Mathematical Challenges to the Alleged Supremacy of Artificial Intelligence By Brian Simpson
In Robert Balzola’s tremendous 2022 presentation at the League Seminar, he made the case for people lifting their minds, getting out of their comfort zones and learning, engaging with philosophy, logic (he mentioned the propositional calculus), mathematics, and of course law. Following this, we at the blog are tackling key issues of the time, since the elites are building a dystopic technocracy, based upon science and technology, and not being aware of this is similar to not being able to use in basics terms, a computer and emails.

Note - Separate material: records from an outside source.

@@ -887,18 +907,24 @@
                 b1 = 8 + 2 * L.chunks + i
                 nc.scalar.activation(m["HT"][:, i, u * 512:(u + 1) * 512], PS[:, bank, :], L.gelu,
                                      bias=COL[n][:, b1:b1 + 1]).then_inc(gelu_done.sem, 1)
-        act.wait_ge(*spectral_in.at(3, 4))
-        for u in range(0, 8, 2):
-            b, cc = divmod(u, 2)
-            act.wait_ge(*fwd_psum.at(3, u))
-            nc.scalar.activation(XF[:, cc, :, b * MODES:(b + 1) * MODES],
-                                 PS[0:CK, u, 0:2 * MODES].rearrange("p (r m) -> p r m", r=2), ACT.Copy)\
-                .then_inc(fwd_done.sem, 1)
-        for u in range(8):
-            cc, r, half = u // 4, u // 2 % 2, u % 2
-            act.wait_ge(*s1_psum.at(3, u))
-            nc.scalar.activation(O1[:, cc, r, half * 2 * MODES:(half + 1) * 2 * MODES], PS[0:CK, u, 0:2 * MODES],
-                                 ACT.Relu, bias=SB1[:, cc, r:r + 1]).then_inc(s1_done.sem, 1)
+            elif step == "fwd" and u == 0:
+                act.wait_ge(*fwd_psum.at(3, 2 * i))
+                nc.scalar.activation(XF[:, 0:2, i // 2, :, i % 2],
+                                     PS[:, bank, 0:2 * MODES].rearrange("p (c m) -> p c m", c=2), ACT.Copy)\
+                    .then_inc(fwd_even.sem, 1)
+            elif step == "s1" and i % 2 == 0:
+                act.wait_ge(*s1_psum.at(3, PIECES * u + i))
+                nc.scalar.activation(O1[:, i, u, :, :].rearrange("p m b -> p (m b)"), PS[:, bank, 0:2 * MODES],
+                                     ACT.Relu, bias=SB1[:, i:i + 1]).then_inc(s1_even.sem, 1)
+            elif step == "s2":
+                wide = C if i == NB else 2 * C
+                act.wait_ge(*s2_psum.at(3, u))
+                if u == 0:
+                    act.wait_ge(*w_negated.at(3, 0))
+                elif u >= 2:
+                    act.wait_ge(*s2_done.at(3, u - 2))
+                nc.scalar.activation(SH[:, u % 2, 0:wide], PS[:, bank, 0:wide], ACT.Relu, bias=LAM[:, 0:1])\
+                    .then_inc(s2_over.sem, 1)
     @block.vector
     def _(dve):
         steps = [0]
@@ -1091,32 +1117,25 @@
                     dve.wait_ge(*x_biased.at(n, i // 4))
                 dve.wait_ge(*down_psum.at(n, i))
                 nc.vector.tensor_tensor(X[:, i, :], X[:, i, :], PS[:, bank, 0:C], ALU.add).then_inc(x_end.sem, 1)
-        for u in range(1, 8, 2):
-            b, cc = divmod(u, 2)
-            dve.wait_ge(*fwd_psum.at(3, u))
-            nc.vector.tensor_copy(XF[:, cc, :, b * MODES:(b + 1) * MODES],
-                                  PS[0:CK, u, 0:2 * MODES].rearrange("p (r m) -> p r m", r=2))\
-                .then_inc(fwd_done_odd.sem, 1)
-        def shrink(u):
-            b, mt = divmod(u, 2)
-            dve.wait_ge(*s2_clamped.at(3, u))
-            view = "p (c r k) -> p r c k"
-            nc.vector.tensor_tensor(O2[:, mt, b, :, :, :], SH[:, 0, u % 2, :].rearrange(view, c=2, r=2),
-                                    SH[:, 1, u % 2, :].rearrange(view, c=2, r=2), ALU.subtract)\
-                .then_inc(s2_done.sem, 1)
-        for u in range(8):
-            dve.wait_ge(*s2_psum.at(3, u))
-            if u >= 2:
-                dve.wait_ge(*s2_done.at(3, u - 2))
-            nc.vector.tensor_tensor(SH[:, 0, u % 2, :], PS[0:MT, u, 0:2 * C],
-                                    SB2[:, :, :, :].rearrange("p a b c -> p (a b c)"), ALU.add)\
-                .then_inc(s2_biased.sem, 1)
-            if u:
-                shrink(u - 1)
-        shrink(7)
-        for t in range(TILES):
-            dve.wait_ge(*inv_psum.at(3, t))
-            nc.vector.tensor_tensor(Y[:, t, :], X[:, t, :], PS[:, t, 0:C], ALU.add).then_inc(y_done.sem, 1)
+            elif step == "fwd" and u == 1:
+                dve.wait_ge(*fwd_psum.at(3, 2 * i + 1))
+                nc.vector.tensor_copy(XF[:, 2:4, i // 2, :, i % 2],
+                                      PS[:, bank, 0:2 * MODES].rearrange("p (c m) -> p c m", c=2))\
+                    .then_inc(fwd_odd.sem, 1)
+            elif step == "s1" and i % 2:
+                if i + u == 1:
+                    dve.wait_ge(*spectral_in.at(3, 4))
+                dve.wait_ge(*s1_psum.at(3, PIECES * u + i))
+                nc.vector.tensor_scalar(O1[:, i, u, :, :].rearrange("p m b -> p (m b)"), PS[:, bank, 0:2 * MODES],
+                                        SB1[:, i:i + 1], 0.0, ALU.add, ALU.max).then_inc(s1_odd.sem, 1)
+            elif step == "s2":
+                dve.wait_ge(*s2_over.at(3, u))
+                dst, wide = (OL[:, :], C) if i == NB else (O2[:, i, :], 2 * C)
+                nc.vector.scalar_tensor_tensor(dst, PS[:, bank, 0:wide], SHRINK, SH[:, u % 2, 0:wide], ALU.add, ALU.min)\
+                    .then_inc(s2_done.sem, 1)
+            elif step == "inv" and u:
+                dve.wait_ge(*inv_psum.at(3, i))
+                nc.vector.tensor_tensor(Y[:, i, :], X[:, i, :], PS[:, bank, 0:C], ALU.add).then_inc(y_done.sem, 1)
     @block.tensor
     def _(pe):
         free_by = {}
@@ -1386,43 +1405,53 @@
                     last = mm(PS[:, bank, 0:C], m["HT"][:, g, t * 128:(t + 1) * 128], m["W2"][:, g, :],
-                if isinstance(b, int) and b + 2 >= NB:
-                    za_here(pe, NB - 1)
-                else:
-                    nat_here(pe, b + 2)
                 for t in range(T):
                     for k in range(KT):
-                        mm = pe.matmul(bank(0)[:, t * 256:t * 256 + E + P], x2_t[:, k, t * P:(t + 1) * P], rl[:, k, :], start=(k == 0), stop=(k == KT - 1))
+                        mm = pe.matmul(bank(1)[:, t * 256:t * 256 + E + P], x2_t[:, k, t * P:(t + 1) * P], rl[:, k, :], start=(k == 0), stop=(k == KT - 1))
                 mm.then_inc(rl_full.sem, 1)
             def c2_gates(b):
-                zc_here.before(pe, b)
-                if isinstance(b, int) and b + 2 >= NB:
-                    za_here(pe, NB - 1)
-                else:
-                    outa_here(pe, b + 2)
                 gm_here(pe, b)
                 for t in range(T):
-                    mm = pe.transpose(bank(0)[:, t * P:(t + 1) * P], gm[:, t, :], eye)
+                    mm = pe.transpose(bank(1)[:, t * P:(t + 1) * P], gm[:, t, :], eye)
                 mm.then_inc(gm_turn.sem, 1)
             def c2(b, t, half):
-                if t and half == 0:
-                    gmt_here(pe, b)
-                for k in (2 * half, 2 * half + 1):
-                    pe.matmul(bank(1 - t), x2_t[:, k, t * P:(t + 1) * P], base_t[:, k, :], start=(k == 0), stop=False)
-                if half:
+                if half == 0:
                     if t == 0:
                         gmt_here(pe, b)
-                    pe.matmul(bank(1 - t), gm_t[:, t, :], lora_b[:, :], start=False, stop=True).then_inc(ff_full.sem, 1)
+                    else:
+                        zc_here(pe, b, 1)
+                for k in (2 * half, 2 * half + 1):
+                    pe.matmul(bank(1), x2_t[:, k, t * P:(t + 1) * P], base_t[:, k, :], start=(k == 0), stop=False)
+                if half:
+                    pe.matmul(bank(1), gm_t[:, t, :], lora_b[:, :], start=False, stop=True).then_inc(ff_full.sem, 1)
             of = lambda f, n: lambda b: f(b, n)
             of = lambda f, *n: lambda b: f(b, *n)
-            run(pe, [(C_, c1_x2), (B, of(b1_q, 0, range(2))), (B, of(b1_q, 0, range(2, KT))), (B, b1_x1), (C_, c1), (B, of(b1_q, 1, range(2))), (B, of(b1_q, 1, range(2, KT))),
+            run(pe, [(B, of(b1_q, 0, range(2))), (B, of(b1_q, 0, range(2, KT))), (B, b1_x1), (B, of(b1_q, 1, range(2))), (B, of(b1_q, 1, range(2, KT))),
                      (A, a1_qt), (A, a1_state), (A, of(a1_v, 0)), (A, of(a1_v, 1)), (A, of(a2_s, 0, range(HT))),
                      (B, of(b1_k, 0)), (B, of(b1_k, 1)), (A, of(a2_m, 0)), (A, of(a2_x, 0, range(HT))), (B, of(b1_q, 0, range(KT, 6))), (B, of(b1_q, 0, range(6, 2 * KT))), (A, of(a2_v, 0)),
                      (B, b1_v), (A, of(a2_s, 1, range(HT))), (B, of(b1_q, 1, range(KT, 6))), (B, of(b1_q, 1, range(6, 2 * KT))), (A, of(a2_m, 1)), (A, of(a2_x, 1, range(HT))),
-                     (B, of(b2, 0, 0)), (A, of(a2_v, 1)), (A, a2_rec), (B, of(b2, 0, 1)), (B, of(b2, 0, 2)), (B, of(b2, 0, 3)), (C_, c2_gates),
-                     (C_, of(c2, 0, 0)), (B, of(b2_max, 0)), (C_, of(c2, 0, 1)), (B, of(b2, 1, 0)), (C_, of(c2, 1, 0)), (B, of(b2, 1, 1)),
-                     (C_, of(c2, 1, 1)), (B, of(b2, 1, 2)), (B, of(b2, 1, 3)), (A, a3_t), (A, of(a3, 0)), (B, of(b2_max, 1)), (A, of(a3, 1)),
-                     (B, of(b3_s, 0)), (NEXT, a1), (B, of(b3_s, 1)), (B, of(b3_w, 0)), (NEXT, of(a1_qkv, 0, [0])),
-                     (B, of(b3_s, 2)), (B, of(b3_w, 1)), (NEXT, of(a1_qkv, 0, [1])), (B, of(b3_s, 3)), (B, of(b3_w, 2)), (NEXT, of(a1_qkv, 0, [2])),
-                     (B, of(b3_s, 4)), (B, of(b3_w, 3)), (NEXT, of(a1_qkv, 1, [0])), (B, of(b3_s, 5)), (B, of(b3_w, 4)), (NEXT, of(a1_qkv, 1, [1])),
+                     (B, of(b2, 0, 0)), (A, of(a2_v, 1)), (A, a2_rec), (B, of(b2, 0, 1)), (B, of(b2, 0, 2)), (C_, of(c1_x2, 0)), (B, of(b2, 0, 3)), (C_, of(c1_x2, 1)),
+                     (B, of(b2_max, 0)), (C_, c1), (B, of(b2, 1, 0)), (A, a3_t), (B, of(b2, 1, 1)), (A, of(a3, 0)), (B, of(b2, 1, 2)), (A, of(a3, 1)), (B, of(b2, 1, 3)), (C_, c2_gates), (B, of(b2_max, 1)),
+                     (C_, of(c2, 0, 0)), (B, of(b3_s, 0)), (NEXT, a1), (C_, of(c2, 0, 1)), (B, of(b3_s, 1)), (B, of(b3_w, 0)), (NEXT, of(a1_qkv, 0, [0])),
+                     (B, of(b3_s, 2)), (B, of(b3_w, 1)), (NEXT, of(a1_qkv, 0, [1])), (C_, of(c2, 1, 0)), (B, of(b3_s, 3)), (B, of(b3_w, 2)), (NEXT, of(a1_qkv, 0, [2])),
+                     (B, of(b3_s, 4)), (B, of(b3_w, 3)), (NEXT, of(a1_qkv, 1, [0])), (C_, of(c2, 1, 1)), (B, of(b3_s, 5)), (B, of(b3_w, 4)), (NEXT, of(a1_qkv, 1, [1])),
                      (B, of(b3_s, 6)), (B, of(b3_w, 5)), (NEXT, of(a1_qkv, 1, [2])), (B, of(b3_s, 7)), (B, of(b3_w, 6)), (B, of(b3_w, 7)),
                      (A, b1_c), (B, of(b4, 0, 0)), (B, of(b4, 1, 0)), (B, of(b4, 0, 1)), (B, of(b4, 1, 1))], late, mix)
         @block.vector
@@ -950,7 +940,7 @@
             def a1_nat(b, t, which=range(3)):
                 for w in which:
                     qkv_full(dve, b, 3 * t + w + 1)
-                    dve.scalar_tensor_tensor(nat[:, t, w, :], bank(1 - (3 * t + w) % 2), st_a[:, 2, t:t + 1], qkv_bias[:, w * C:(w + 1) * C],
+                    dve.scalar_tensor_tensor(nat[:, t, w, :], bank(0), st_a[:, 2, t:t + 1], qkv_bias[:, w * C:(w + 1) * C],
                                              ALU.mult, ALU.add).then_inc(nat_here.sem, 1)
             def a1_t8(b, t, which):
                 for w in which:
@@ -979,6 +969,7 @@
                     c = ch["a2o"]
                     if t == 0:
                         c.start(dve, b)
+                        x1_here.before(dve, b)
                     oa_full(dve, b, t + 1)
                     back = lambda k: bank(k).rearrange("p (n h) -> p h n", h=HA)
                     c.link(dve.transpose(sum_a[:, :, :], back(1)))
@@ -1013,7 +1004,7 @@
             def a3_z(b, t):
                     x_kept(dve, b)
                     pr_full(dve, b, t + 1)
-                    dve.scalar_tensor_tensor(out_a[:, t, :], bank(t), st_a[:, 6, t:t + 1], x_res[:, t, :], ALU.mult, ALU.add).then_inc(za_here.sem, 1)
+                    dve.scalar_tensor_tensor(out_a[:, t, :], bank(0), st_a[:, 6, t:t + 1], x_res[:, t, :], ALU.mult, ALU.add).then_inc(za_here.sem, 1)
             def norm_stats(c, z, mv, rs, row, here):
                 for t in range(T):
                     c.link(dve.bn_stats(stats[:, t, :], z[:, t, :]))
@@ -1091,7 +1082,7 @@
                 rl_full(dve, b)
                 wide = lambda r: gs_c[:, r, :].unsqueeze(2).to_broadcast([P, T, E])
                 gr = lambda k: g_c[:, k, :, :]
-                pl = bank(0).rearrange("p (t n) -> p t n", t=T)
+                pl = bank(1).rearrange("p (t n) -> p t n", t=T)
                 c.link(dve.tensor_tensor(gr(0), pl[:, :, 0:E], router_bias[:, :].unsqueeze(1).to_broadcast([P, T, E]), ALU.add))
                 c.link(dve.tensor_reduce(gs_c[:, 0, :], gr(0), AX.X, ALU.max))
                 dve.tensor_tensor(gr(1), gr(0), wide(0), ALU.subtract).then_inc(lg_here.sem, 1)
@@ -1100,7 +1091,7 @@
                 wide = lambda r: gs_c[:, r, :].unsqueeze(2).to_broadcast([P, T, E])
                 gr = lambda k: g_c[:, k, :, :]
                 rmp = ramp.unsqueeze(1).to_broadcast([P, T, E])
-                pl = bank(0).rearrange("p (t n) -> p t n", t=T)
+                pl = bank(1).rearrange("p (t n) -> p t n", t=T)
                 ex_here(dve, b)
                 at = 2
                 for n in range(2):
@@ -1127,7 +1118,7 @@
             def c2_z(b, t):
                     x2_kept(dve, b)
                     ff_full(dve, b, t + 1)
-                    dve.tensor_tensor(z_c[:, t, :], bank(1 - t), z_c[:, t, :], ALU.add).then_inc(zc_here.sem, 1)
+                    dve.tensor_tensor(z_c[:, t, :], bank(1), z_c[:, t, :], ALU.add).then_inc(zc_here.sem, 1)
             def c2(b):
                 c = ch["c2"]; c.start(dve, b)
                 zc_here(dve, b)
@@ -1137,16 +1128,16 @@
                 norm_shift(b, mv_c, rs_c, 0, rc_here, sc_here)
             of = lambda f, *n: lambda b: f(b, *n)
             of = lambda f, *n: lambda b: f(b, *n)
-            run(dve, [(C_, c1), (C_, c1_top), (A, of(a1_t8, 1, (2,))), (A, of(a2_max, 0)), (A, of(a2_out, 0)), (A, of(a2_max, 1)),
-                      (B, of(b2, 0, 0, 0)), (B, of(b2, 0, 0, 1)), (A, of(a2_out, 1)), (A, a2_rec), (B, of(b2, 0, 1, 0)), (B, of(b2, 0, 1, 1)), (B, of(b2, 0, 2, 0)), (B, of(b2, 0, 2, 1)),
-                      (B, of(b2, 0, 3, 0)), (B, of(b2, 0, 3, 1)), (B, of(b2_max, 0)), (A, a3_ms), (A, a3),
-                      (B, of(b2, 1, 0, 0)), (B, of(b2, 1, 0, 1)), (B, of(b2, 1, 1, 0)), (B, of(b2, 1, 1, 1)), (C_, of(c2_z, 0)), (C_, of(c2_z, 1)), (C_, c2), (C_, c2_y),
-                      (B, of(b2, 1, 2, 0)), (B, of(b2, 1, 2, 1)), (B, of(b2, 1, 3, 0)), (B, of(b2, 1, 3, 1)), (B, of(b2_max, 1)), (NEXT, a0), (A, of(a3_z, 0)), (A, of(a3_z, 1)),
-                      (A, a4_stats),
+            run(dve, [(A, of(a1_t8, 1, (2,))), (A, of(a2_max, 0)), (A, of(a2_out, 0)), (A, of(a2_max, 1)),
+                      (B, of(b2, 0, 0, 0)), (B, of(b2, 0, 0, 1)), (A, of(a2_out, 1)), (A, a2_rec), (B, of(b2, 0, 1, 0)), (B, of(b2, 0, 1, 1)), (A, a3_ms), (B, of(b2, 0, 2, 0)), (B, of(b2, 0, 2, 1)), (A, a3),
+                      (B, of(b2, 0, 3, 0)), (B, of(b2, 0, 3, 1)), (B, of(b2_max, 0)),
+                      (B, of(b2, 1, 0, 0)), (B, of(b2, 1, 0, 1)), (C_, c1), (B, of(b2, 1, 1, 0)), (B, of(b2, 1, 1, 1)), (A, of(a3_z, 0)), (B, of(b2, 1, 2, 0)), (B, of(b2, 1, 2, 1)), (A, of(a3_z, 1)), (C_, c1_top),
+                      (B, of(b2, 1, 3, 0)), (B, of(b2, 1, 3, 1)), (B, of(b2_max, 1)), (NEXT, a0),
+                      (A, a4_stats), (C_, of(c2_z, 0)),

You cannot fight that which you are ignorant of.
That caveat being made, I have been covering the relentless march of AI, with many elites bursting with joy that the singularity point may have been reached, and self-consciousness/awareness reached in complex AI programs, creating what one of the AI devoted, Ray Kurzweil, calls “the age of spiritual machines,” as an “in your face” to people like us, Christians. However, all of this raises the point of what limits, if any, exist for AI, and whether the technocrat’s dreams can be reached.
There are doubts about this project raised in a paper by M. J. Colbrook (et al.), “The Difficulty of Computing Stable and Accurate Neural Networks: On the Barriers of Deep Learning and Smale’s 18th Problem,” Proceedings of the National Academy of Sciences, vol. 119, 2022. This paper is highly technical, but as far as I can understand it, AI systems are poor at recognising when they get things wrong, but humans are great at it. AI systems are arrogant beyond their ability, which is their downfall. There are logical limits to what AI can do due to the well know limitation of computability theorems of Gödel and Turing, where AI algorithms simply will not exist. These theorems are about unprovable propositions in mathematics, that no computer however powerful can solve. Further, all such AI algorithms operate in systems where data can be precisely defined, but much of the human domain exists in a highly vague and context dependent environment, which is almost impossible to capture by algorithms.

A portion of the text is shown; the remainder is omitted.